Signed-off-by: Abhilash Kesavan <[email protected]>
---
Documentation/driver-model/devres.txt | 1 +
include/linux/io.h | 2 ++
lib/devres.c | 28 ++++++++++++++++++++++++++++
3 files changed, 31 insertions(+)

diff --git a/Documentation/driver-model/devres.txt b/Documentation/driver-model/devres.txt
index b5ab416..0f80cee 100644
--- a/Documentation/driver-model/devres.txt
+++ b/Documentation/driver-model/devres.txt
@@ -274,6 +274,7 @@ IOMAP
devm_ioport_unmap()
devm_ioremap()
devm_ioremap_nocache()
+ devm_ioremap_wc()
devm_ioremap_resource() : checks resource, requests memory region, ioremaps
devm_iounmap()
pcim_iomap()
diff --git a/include/linux/io.h b/include/linux/io.h
index fa02e55..42b33f0 100644
--- a/include/linux/io.h
+++ b/include/linux/io.h
@@ -64,6 +64,8 @@ void __iomem *devm_ioremap(struct device *dev, resource_size_t offset,
resource_size_t size);
void __iomem *devm_ioremap_nocache(struct device *dev, resource_size_t offset,
resource_size_t size);
+void __iomem *devm_ioremap_wc(struct device *dev, resource_size_t offset,
+ resource_size_t size);
void devm_iounmap(struct device *dev, void __iomem *addr);
int check_signature(const volatile void __iomem *io_addr,
const unsigned char *signature, int length);
diff --git a/lib/devres.c b/lib/devres.c
index 0f1dd2e..e8e1738 100644
--- a/lib/devres.c
+++ b/lib/devres.c
@@ -72,6 +72,34 @@ void __iomem *devm_ioremap_nocache(struct device *dev, resource_size_t offset,
EXPORT_SYMBOL(devm_ioremap_nocache);

/**
+ * devm_ioremap_wc - Managed ioremap_wc()
+ * @dev: Generic device to remap IO address for
+ * @offset: BUS offset to map
+ * @size: Size of map
+ *
+ * Managed ioremap_wc(). Map is automatically unmapped on driver detach.
+ */
+void __iomem *devm_ioremap_wc(struct device *dev, resource_size_t offset,
+ resource_size_t size)
+{
+ void __iomem **ptr, *addr;
+
+ ptr = devres_alloc(devm_ioremap_release, sizeof(*ptr), GFP_KERNEL);
+ if (!ptr)
+ return NULL;
+
+ addr = ioremap_wc(offset, size);
+ if (addr) {
+ *ptr = addr;
+ devres_add(dev, ptr);
+ } else
+ devres_free(ptr);
+
+ return addr;
+}
+EXPORT_SYMBOL(devm_ioremap_wc);
+
+/**
* devm_iounmap - Managed iounmap()
* @dev: Generic device to unmap for
* @addr: Address to unmap
--
1.7.9.5


2014-12-11 02:58:58

by Abhilash Kesavan

[permalink] [raw]
Subject: [PATCH 2/2] misc: sram: switch to ioremap_wc from ioremap

Currently, the SRAM allocator returns device memory via ioremap.
This causes issues on ARM64 when the internal SoC SRAM allocated by
the generic sram driver is used for audio playback. The destination
buffer address (which is ioremapped SRAM) is not 64-bit aligned for
certain streams (e.g. 44.1k sampling rate). In such cases we get
unhandled alignment faults. Use ioremap_wc in place of ioremap which
gives us normal non-cacheable memory instead of device memory.

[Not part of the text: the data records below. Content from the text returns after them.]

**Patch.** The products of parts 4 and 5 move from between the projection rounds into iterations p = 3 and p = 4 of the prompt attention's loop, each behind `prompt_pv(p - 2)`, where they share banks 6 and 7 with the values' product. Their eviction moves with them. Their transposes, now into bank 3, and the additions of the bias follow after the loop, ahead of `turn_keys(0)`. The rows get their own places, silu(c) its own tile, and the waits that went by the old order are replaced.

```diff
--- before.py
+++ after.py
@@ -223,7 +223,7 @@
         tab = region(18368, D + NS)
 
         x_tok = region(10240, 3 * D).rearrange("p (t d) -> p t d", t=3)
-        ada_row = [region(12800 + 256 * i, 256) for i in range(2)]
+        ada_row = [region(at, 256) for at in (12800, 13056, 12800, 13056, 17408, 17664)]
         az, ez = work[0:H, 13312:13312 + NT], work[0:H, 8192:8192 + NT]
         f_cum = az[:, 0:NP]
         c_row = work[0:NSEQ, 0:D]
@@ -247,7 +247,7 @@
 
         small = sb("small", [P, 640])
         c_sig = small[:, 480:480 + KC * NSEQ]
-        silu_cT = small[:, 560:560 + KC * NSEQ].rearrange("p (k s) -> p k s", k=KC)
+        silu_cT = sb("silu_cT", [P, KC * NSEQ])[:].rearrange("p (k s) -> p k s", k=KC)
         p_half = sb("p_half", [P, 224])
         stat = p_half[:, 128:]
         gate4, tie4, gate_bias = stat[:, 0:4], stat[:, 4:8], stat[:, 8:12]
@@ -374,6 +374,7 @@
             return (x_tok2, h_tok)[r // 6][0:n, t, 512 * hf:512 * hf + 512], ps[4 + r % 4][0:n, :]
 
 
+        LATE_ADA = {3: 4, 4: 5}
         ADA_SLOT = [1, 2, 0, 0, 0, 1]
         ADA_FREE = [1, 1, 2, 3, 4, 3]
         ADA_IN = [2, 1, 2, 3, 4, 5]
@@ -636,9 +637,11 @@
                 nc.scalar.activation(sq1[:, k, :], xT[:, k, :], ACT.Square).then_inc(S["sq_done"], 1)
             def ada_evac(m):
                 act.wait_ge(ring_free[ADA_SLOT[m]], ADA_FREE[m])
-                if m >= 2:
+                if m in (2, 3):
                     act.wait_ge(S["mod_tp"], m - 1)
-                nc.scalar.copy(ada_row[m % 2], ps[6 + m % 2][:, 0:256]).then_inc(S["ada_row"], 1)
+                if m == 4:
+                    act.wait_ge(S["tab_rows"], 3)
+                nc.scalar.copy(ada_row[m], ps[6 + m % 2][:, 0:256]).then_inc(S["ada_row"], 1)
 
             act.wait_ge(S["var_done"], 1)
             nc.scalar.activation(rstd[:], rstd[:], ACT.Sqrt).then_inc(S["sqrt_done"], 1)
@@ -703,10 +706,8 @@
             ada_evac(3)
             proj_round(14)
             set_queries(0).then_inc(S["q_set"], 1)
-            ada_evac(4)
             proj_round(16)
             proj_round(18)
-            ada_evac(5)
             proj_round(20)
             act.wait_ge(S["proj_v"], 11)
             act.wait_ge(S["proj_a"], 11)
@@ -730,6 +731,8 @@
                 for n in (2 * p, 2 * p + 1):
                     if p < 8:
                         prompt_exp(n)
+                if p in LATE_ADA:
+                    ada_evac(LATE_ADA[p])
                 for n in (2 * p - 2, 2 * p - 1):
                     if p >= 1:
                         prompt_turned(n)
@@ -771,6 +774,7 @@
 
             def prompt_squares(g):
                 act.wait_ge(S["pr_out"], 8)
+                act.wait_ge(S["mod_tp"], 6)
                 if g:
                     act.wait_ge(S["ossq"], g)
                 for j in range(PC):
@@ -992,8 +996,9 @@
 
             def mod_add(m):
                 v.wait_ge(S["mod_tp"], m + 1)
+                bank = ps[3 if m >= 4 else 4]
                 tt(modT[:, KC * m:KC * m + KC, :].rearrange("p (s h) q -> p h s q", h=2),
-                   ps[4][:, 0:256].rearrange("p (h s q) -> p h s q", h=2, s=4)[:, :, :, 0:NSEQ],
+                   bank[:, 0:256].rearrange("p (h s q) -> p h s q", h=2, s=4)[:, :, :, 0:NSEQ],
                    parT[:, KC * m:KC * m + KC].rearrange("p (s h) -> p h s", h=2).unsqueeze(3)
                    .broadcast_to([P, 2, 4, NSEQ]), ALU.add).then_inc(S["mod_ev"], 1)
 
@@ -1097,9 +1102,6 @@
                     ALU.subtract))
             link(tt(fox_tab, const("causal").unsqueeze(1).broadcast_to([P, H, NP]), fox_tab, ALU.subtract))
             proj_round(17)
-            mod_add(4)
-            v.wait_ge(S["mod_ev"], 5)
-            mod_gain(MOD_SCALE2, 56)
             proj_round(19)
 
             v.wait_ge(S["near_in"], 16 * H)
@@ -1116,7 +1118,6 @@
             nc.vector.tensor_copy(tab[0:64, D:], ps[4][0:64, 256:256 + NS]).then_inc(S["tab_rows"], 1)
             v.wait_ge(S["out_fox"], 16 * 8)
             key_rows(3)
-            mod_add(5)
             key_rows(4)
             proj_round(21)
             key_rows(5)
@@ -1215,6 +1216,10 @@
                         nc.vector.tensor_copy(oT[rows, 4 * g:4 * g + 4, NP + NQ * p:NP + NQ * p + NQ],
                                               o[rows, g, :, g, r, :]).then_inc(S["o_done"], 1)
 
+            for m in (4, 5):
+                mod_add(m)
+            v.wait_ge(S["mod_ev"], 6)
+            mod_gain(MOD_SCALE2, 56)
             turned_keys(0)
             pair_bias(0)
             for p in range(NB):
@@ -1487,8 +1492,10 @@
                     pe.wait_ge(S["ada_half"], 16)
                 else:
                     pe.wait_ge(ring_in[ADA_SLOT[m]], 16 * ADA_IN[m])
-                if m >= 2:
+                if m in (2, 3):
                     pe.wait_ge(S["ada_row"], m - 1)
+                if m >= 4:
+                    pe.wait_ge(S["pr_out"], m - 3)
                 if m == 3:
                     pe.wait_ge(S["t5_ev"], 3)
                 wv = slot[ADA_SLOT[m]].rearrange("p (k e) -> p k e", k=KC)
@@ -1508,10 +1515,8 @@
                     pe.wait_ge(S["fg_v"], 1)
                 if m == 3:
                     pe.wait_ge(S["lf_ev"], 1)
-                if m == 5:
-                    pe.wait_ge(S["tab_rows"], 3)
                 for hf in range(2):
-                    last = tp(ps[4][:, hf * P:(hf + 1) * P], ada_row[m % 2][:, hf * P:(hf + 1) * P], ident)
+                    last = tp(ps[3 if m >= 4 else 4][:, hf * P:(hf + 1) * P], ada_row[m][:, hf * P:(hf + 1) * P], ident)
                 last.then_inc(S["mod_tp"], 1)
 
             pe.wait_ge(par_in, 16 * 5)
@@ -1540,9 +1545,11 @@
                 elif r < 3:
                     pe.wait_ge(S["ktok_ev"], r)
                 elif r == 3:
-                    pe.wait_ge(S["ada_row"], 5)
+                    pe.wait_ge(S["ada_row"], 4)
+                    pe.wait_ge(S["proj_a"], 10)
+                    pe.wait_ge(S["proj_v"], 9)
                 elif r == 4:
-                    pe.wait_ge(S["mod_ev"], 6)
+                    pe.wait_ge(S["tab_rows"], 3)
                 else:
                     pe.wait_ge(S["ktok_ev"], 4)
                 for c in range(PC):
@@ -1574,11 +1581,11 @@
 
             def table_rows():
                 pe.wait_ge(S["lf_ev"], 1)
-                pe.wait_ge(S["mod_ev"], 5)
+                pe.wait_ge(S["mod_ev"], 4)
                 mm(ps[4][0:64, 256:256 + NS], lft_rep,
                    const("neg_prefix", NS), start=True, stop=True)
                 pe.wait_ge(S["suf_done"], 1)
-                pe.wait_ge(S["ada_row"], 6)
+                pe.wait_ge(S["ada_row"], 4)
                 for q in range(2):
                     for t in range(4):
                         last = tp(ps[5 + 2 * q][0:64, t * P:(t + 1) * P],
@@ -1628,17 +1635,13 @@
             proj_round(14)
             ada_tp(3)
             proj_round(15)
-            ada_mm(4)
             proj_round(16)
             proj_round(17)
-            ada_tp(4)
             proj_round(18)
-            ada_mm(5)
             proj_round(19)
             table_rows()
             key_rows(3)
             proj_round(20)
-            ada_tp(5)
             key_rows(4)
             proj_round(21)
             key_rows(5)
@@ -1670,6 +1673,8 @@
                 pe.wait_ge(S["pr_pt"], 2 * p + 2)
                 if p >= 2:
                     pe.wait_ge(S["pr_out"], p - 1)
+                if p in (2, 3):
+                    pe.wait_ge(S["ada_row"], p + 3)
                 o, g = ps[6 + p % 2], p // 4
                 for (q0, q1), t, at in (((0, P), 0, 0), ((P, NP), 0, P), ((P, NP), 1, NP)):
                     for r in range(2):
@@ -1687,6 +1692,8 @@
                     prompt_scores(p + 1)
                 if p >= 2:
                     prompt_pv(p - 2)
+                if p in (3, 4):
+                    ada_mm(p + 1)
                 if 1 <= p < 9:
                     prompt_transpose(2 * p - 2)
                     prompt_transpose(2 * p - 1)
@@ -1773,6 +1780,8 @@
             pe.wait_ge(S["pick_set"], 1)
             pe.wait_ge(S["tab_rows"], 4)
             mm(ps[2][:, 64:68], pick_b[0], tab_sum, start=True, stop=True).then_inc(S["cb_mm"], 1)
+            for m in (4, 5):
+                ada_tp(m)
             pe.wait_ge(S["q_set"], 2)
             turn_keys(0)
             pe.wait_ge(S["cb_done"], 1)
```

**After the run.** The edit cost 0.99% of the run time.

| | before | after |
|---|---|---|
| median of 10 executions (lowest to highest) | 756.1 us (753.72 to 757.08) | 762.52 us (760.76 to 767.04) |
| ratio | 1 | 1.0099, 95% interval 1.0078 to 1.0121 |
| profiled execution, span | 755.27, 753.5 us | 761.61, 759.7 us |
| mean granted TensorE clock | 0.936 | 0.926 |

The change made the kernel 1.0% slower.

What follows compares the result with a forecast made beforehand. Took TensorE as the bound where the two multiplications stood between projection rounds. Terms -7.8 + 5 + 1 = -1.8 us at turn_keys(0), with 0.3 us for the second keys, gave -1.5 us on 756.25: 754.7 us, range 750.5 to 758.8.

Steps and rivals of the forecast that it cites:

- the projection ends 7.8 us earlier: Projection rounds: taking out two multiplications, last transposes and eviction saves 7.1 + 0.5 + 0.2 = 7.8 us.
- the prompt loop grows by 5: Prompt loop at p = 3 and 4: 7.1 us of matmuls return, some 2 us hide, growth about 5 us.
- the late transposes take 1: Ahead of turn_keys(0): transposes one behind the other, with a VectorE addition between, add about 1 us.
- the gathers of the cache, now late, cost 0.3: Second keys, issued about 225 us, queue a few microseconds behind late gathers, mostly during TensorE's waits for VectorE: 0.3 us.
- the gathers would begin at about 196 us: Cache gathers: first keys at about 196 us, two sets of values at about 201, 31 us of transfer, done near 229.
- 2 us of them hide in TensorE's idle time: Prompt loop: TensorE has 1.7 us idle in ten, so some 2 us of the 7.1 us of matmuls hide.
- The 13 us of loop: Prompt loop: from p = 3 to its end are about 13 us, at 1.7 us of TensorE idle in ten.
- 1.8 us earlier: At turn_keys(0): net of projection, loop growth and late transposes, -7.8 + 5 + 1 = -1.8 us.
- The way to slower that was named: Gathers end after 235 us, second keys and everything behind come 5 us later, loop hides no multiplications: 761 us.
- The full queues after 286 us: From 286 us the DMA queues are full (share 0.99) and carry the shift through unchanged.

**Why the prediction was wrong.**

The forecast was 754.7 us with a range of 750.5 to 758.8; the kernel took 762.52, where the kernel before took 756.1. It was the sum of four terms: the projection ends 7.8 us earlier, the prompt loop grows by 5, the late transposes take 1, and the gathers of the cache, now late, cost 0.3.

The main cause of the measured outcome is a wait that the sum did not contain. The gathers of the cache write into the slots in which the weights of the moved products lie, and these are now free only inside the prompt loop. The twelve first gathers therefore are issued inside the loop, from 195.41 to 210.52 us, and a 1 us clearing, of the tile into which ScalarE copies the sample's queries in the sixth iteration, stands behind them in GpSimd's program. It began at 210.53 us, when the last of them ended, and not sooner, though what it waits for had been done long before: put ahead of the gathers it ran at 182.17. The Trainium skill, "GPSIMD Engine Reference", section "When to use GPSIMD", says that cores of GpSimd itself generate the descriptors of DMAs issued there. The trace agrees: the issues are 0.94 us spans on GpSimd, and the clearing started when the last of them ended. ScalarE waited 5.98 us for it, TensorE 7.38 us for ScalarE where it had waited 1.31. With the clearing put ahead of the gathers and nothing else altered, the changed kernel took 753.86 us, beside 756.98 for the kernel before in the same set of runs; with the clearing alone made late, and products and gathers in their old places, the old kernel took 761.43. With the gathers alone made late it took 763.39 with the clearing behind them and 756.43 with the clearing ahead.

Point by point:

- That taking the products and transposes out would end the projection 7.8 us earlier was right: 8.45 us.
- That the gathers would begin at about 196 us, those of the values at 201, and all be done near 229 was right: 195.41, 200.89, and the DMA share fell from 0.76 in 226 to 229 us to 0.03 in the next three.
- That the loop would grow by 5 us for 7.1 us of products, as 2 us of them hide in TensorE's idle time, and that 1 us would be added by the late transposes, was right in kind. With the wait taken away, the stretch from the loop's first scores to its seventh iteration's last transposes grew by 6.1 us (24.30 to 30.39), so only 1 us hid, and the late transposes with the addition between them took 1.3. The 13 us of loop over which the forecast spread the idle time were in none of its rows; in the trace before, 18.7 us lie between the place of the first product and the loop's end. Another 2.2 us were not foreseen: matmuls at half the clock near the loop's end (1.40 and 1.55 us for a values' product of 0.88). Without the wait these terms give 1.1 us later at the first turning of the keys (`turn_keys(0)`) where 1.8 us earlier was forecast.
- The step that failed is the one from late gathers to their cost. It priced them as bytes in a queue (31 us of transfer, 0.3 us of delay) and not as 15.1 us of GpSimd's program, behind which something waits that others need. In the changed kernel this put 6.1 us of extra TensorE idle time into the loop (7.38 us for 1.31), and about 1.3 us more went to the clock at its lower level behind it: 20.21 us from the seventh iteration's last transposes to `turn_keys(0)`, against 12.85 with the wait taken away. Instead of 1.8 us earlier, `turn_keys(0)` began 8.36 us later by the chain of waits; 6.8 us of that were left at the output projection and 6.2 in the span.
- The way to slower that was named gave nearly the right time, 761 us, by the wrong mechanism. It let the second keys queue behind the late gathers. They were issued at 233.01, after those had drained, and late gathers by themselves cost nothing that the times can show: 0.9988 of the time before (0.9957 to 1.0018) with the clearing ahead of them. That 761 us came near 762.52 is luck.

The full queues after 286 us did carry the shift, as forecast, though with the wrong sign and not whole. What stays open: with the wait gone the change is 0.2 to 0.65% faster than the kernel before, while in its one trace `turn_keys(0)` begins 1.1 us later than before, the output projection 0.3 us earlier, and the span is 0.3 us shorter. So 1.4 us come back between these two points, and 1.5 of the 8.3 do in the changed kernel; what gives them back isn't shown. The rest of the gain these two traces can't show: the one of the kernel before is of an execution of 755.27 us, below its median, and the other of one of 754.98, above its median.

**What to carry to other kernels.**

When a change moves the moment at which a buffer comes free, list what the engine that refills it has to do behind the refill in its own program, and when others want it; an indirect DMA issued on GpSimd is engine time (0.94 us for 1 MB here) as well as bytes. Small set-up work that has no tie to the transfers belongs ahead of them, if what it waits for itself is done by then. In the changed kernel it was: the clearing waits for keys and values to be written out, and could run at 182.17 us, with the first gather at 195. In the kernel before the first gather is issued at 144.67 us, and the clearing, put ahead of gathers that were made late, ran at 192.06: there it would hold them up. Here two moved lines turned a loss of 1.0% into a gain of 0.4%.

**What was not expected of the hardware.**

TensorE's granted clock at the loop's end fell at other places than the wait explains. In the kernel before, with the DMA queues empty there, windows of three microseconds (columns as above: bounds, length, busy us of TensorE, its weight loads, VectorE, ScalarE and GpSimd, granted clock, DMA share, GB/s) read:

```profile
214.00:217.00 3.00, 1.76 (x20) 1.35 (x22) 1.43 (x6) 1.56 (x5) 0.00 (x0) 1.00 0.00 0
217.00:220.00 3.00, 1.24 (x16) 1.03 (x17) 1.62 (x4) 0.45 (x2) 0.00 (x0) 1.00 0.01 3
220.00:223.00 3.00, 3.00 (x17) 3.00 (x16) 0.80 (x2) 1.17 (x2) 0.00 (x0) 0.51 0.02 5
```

Signed-off-by: Abhilash Kesavan <[email protected]>
---
This is based on the discussion about the crash here:
http://www.spinics.net/lists/arm-kernel/msg384647.html

drivers/misc/sram.c | 17 ++++++++++++++---
1 file changed, 14 insertions(+), 3 deletions(-)

diff --git a/drivers/misc/sram.c b/drivers/misc/sram.c
index 21181fa..15b4d4e 100644
--- a/drivers/misc/sram.c
+++ b/drivers/misc/sram.c
@@ -69,12 +69,23 @@ static int sram_probe(struct platform_device *pdev)
INIT_LIST_HEAD(&reserve_list);

res = platform_get_resource(pdev, IORESOURCE_MEM, 0);
- virt_base = devm_ioremap_resource(&pdev->dev, res);
- if (IS_ERR(virt_base))
- return PTR_ERR(virt_base);
+ if (!res) {
+ dev_err(&pdev->dev, "found no memory resource\n");
+ return -EINVAL;
+ }

size = resource_size(res);

+ if (!devm_request_mem_region(&pdev->dev,
+ res->start, size, pdev->name)) {
+ dev_err(&pdev->dev, "could not request region for resource\n");
+ return -EBUSY;
+ }
+
+ virt_base = devm_ioremap_wc(&pdev->dev, res->start, size);
+ if (IS_ERR(virt_base))
+ return PTR_ERR(virt_base);
+
sram = devm_kzalloc(&pdev->dev, sizeof(*sram), GFP_KERNEL);
if (!sram)
return -ENOMEM;
--
1.7.9.5

2014-12-11 10:09:37

by Philipp Zabel

[permalink] [raw]
Subject: Re: [PATCH 2/2] misc: sram: switch to ioremap_wc from ioremap

Hi Abhilash,

Am Donnerstag, den 11.12.2014, 08:28 +0530 schrieb Abhilash Kesavan:
> Currently, the SRAM allocator returns device memory via ioremap.
> This causes issues on ARM64 when the internal SoC SRAM allocated by
> the generic sram driver is used for audio playback. The destination
> buffer address (which is ioremapped SRAM) is not 64-bit aligned for
> certain streams (e.g. 44.1k sampling rate). In such cases we get
> unhandled alignment faults. Use ioremap_wc in place of ioremap which
> gives us normal non-cacheable memory instead of device memory.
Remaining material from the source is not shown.